China, where the virus emerged in December, reported a sharp drop in new cases but the data was partly attributable to a change in how it diagnoses the virus and the figures could not quell growing alarm about its spread.
As China cut interest rates to ease the pain for struggling businesses, concern about the impact of the coronavirus on the world’s second largest economy led to investors ditching everything from the Australian dollar to the Indian rupee to find safety in US dollar assets.
“People are trying to get far away from the economic fallout that we might see from the coronavirus. You want your capital as far away from China as possible,” said Chris Weston, Melbourne-based head of research at broker Pepperstone.

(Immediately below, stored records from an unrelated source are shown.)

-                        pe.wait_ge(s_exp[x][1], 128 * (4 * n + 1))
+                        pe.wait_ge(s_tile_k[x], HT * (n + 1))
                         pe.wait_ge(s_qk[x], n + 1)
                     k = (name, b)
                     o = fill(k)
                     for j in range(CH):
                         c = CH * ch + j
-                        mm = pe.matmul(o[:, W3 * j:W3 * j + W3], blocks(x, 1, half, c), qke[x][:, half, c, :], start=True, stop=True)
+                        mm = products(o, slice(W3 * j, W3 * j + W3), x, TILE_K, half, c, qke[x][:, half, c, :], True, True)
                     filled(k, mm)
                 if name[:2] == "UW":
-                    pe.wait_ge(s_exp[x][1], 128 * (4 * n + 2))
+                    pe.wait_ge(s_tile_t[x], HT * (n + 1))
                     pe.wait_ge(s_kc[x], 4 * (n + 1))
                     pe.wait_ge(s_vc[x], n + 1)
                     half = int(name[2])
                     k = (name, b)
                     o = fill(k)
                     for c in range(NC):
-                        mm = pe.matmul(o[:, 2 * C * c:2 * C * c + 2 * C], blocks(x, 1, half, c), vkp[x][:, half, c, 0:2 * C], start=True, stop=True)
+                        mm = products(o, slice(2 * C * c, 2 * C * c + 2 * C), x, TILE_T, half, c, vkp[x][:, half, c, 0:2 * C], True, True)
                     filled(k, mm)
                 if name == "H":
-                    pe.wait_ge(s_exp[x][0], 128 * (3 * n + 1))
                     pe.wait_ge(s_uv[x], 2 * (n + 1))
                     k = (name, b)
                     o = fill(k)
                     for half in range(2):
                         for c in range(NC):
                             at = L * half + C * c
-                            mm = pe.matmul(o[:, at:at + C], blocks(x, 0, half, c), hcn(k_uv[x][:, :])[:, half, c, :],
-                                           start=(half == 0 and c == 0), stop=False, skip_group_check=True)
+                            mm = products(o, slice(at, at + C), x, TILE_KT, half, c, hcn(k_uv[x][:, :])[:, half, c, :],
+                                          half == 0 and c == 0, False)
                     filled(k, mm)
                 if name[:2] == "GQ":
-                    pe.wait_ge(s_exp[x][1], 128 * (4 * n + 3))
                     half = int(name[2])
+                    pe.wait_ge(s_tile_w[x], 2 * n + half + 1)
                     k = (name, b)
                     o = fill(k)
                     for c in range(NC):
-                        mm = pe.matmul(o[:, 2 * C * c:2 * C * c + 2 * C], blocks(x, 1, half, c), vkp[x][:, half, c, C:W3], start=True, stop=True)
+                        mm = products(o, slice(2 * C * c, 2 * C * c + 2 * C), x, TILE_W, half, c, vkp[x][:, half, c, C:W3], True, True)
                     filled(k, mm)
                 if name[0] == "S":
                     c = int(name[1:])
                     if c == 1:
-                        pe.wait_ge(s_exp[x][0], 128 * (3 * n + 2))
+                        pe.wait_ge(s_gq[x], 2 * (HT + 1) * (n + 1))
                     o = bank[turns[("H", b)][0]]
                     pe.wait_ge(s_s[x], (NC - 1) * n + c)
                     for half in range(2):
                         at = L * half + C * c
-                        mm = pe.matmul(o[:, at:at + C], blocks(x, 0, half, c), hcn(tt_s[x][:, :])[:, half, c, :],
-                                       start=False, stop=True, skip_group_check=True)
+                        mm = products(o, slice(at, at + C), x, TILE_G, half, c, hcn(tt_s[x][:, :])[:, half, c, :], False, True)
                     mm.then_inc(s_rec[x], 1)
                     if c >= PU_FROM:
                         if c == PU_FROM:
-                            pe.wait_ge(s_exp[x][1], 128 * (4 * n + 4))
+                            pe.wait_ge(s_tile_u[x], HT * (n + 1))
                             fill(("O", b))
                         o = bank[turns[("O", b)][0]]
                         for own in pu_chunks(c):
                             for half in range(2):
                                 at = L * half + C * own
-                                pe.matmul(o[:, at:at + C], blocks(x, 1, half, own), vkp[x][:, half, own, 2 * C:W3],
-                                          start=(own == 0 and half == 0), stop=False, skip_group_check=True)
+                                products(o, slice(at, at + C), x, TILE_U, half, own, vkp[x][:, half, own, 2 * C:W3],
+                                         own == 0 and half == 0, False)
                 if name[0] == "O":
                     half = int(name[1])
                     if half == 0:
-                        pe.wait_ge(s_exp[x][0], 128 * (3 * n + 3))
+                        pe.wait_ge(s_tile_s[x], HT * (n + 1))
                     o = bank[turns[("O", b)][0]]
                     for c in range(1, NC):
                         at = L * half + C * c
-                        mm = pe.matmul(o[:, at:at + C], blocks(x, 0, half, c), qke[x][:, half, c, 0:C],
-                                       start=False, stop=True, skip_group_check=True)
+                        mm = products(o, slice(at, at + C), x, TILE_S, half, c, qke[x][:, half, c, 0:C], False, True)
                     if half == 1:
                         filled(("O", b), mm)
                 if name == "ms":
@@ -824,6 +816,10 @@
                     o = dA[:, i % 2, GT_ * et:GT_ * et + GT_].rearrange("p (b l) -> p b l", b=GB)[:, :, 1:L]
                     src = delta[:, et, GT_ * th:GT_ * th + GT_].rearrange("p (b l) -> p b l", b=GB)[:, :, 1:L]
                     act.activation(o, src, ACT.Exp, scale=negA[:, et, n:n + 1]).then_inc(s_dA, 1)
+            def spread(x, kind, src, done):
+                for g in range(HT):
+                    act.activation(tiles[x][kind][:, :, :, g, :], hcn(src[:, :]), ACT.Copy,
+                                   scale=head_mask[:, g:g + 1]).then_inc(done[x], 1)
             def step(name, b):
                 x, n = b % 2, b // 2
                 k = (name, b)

The coronavirus emerged in the central Chinese city of Wuhan late last year, apparently in a wildlife market, and has now infected some 75,000 people and killed about 2,100.
The vast majority of cases and deaths have been in China, and more specifically Hubei province, of which Wuhan is capital, but the global spread appears inexorable.
South Korea confirmed its first death from the virus hours after the mayor of its fourth-largest city urged residents to stay indoors after a spike of more than 40 new infections, most traced to a church attended by a woman who tested positive.
Malls and cinemas in the city of Daegu were empty and its usually bustling downtown streets were quiet in scenes one resident likened to a “disaster movie.”
Daegu Mayor Kwon Young-jin asked the city’s 2.5 million residents to stay indoors as officials said at least 90 of more than 1,000 other people who attended the church were showing symptoms from what Korea’s Centers for Disease Control and Prevention described as a “super-spreading event”.
“We are in an unprecedented crisis,” Kwon told reporters, adding that all members of the church would be tested. “We’ve asked them to stay at home isolated from their families.”
The situation was “very grave,”, South Korean Vice Health Minister Kim Kang-lip said at a separate briefing.
South Korea now has 104 confirmed cases of the flu-like virus.
China called for solidarity in a special meeting in Laos to discuss the epidemic with Southeast Asian countries that have drawn billions of dollars in Chinese investment in recent years.
“Fear is more threatening than the virus and confidence is more precious than gold,” Chinese State Councillor and Foreign Minister Wang Yi told a news conference afterwards.
China’s Hubei province reported a drop in new infections after it stopped diagnosing people using chest X-rays and counted only those who tested positive for genetic traces of the coronavirus.
The change in the method and in the data, China’s second in just over a week, has raised questions about the extent to which daily tallies accurately reflect the state of the outbreak.
Hubei reported 349 new confirmed cases on Wednesday, down from 1,693 a day earlier and the lowest since Jan. 25. The death toll in the province rose by 108.
Excluding Hubei, the number of new confirmed cases in mainland China fell for the 16th consecutive day to 45.
While the numbers suggested a downward trend, scientists in China who studied nose and throat swabs from 18 patients say the virus could be more contagious than previously thought.
The preliminary findings published on Wednesday in the New England Journal of Medicine show the virus behaves much more like influenza than other closely related viruses and can be passed on by people before they show symptoms.